A breve il patron di Facebook, Mark Zuckerberg, lancerà la sua moneta. Una moneta virtuale, alternativa e parallela a tutte le altre valute esistenti al mondo.

Funzionerà come criptovaluta già a partire dal prossimo anno e non sarà necessario possedere neppure un conto corrente bancario o postale. Si chiamerà Libra e sarà inserita in un circuito monetario e commerciale creato da un’associazione no-profit svizzera, Libra Associational, alla quale sembrano aver già aderito colossi come Mastercard, Uber, Amazon, Ebay, Visa e PayPal.

Una vera rivoluzione. Funzionerà su base volontaria, cioè sarà uno strumento di pagamento valido se acquirente e venditore decideranno di scambiare beni e servizi attraverso questa nuova moneta virtuale.

Eppure non ci è parso di sentire né Draghi né gli altri soloni europei lamentarsi dell’iniziativa, come invece hanno fatto coi minibot. Del resto non possono vietare alcunché perché, se in transazioni tra privati le parti accettano liberamente e di comune accordo uno strumento di pagamento, nessuna istituzione statale o sovranazionale può mettere becco.

Esiste semmai un problema fiscale, ma facebook saprà aggirare l’ostacolo, non a caso Libra Associational ha sede a Ginevra, in Svizzera, Paese sganciato da parecchie regole fiscali.

E allora perché Libra sì e i minibot no? Semplice, perché i minibot sarebbero una soluzione italiana che – una volta portata a regime – metterebbe in difficoltà l’egemonia tedesca nell’eurozona.
E quindi Draghi & Co., utilizzando il ricatto dello spread, hanno messo il veto sui titoli di stato di piccolo taglio (che speriamo si facciano lo stesso).

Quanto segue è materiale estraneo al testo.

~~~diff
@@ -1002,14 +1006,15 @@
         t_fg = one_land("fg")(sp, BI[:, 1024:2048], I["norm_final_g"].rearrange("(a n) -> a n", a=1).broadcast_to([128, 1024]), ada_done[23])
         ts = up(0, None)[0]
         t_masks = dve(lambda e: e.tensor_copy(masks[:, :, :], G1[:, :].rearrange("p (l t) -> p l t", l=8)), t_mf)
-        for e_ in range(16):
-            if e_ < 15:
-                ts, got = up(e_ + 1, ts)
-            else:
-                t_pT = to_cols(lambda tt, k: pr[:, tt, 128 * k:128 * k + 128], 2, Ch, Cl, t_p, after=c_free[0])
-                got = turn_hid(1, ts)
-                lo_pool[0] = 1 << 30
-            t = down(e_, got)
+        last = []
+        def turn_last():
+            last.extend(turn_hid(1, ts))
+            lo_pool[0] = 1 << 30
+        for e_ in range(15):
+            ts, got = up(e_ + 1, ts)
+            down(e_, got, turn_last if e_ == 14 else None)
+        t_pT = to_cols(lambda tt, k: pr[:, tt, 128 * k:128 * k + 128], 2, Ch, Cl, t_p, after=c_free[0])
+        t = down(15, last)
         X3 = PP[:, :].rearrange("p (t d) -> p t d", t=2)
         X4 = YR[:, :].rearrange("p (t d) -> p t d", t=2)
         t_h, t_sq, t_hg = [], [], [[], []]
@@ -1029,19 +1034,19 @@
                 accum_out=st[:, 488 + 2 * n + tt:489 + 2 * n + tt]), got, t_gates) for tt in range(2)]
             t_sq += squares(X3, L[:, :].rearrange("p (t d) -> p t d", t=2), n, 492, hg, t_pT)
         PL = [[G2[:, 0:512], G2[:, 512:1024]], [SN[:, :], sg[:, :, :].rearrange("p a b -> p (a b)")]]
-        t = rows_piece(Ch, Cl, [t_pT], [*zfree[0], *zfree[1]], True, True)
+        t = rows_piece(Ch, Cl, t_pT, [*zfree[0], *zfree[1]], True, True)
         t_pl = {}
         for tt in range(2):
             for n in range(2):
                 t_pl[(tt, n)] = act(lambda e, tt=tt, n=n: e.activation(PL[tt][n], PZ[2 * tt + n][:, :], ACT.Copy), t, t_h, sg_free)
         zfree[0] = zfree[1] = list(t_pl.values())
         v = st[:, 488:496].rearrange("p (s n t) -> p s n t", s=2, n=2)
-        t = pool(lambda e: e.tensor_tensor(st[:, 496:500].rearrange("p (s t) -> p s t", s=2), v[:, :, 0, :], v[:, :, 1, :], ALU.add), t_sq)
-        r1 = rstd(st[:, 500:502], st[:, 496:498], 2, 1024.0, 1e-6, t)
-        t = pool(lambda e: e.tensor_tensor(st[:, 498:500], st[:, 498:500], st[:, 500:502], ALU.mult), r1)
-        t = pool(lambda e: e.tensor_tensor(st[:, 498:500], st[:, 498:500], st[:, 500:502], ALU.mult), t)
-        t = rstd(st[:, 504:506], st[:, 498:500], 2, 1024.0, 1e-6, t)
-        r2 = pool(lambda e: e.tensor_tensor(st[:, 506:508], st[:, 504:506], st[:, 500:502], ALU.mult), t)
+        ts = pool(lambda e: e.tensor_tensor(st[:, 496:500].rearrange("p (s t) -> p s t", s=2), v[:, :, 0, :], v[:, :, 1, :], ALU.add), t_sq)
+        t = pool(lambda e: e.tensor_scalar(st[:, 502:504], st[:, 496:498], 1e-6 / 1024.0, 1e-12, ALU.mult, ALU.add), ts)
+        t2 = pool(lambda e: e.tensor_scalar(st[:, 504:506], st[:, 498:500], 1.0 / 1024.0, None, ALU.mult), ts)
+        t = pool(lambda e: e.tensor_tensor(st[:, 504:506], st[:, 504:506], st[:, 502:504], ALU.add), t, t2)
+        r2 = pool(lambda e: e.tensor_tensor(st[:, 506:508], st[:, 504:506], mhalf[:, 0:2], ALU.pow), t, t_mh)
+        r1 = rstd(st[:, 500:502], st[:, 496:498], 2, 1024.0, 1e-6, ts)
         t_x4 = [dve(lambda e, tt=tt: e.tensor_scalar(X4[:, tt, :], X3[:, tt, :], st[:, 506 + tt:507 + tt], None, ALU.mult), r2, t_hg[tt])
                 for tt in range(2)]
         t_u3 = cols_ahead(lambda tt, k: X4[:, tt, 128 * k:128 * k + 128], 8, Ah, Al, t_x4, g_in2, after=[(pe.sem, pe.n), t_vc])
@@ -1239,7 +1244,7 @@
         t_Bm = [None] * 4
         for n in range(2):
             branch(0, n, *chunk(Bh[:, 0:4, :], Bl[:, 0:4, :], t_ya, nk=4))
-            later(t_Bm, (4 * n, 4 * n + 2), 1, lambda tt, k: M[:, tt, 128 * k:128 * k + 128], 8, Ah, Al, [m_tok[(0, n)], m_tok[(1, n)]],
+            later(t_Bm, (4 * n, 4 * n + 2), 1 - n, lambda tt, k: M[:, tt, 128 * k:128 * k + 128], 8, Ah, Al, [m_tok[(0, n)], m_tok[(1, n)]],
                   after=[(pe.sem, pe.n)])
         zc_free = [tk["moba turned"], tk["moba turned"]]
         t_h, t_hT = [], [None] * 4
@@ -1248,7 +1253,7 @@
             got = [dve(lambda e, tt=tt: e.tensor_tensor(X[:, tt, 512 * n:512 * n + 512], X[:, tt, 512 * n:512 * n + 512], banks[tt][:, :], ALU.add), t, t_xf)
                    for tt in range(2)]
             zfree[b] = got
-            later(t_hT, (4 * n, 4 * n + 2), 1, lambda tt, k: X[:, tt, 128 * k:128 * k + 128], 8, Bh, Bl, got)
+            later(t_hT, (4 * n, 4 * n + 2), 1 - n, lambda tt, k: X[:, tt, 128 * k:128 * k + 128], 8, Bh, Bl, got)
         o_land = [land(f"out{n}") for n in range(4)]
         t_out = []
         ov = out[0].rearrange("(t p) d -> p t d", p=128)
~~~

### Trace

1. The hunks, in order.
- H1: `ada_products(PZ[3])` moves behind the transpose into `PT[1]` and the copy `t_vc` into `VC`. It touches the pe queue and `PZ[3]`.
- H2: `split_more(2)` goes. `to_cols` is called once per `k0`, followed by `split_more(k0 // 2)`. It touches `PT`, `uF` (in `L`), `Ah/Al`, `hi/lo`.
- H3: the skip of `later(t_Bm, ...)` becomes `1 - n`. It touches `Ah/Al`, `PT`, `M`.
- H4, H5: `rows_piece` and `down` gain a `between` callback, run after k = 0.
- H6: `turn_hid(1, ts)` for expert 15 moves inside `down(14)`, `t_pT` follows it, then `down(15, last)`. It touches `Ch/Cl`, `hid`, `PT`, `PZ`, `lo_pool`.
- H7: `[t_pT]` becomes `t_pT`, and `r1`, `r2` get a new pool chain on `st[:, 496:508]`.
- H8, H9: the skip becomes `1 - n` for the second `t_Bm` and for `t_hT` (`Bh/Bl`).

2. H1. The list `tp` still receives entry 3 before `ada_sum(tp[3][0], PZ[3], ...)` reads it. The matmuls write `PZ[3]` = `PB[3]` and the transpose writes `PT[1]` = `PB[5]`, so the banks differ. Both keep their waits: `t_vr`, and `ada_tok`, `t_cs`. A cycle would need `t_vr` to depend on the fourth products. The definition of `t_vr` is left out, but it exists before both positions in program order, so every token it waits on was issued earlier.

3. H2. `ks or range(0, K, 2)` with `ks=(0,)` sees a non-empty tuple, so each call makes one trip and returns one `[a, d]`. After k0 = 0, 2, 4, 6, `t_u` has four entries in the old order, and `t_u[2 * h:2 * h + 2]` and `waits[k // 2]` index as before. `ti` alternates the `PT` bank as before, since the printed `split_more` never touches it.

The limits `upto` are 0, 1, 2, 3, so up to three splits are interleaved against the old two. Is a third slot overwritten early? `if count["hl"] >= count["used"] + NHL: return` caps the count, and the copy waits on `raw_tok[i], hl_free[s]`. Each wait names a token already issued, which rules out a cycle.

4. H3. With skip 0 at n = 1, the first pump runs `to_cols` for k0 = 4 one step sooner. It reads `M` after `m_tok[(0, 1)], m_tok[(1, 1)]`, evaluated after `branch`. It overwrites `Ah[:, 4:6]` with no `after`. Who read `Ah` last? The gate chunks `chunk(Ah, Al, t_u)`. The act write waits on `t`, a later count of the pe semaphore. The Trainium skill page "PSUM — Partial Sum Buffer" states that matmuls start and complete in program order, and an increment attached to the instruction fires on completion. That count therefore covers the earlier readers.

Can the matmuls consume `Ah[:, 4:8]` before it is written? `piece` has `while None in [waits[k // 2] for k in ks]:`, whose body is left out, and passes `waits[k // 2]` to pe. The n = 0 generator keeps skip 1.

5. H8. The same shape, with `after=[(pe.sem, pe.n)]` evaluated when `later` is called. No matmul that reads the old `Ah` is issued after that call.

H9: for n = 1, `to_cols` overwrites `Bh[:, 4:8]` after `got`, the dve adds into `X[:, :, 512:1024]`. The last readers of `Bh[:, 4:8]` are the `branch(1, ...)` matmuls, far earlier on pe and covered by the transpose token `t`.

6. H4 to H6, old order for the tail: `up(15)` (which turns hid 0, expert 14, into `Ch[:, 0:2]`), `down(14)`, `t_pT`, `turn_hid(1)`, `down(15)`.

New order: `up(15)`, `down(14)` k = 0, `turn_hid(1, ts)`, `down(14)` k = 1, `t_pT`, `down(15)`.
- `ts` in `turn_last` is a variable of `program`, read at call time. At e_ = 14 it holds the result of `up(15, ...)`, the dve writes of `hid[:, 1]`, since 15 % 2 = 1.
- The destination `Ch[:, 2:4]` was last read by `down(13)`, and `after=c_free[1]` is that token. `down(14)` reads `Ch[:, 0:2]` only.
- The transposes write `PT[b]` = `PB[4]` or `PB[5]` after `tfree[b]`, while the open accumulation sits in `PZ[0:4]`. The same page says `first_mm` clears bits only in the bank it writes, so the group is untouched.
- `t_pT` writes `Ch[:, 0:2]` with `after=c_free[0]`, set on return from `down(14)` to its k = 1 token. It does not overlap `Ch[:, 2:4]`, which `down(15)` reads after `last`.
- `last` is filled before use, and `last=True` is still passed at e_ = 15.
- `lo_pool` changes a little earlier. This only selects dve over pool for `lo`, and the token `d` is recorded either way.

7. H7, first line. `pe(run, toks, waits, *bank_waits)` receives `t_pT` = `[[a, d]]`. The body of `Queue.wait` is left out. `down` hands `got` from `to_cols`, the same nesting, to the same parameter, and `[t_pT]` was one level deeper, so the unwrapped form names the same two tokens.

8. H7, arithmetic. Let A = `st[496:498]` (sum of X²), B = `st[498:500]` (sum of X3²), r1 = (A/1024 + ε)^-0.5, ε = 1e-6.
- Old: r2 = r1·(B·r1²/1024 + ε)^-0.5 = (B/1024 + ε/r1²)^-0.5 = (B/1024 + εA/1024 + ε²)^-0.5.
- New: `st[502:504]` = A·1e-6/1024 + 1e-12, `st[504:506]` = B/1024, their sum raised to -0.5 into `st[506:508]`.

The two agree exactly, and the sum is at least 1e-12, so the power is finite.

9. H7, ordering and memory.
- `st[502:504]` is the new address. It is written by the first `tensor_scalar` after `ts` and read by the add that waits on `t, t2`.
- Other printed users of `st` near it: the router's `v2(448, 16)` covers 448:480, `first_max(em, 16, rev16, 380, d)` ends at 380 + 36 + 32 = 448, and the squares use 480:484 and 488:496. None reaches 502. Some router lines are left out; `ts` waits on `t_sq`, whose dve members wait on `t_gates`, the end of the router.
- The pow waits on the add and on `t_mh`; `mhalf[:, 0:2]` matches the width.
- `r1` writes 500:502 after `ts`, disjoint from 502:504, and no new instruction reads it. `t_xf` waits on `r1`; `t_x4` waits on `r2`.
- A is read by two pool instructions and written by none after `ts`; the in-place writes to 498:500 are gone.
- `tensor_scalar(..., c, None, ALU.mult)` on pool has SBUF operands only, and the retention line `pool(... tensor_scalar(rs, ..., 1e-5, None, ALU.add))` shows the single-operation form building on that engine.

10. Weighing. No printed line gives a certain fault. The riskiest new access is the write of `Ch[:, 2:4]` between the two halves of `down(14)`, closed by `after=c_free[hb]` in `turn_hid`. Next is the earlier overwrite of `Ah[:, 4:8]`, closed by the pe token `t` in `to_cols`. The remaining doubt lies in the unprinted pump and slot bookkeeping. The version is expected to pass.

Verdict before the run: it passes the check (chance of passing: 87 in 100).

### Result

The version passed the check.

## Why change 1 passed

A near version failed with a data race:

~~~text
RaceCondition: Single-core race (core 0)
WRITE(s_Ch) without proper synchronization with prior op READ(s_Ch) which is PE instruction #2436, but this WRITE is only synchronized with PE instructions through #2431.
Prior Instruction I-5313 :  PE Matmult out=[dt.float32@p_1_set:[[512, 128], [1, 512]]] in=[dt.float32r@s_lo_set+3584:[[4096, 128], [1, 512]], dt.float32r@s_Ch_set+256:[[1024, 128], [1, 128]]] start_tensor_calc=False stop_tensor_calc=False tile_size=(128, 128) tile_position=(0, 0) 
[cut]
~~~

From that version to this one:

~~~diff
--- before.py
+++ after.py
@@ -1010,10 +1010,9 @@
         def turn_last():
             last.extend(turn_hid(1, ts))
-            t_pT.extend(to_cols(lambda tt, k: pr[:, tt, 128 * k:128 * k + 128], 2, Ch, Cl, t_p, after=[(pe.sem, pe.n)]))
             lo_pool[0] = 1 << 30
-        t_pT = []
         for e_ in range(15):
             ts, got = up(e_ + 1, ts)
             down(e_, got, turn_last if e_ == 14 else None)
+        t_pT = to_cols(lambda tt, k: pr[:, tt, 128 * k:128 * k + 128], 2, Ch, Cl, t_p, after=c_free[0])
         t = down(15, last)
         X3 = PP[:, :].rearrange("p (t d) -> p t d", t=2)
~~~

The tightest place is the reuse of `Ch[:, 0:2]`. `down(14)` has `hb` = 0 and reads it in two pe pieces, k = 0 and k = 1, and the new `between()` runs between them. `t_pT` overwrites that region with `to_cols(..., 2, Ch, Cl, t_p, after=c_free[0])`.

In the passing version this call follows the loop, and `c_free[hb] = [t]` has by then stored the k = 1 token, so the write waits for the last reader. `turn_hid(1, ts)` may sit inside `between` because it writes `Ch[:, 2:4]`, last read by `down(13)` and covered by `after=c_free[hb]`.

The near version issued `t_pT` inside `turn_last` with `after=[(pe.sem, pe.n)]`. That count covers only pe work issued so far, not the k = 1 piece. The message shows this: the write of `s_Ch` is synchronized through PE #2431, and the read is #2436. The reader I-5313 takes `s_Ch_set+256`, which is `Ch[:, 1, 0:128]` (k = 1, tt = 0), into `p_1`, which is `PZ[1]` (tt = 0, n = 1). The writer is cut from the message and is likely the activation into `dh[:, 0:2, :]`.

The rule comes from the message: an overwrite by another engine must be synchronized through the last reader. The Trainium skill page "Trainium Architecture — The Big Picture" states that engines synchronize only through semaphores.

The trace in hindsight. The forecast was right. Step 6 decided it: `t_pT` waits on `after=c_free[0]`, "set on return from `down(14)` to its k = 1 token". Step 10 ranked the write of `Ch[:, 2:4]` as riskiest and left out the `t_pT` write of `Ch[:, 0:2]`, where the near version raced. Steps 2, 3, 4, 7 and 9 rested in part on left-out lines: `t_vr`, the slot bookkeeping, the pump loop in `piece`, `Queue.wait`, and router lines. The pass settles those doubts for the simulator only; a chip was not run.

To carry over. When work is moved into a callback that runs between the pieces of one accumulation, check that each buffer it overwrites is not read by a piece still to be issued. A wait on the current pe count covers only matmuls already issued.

Ma nulla possono su una moneta virtuale messa in circolazione a livello globale da una multinazionale come facebook e su adesione di altri colossi commerciali, anche perché gli strumenti di pagamento – se frutto di una libera scelta tra soggetti economici in transazioni private – fanno parte del principio generale dell’autonomia contrattuale.
Libra, al di là dei difetti e dei rischi che presenta una qualsiasi criptovaluta, sarà agganciata ad un paniere di monete normali come dollaro ed euro per evitare fluttuazioni (una specie di Sme), pertanto – con tutti i limiti e i rischi del caso – rappresenterà un circuito che creerà qualche grattacapo all’attuale sistema bancario che non sarà più il solo a detenere “il potere dei soldi”.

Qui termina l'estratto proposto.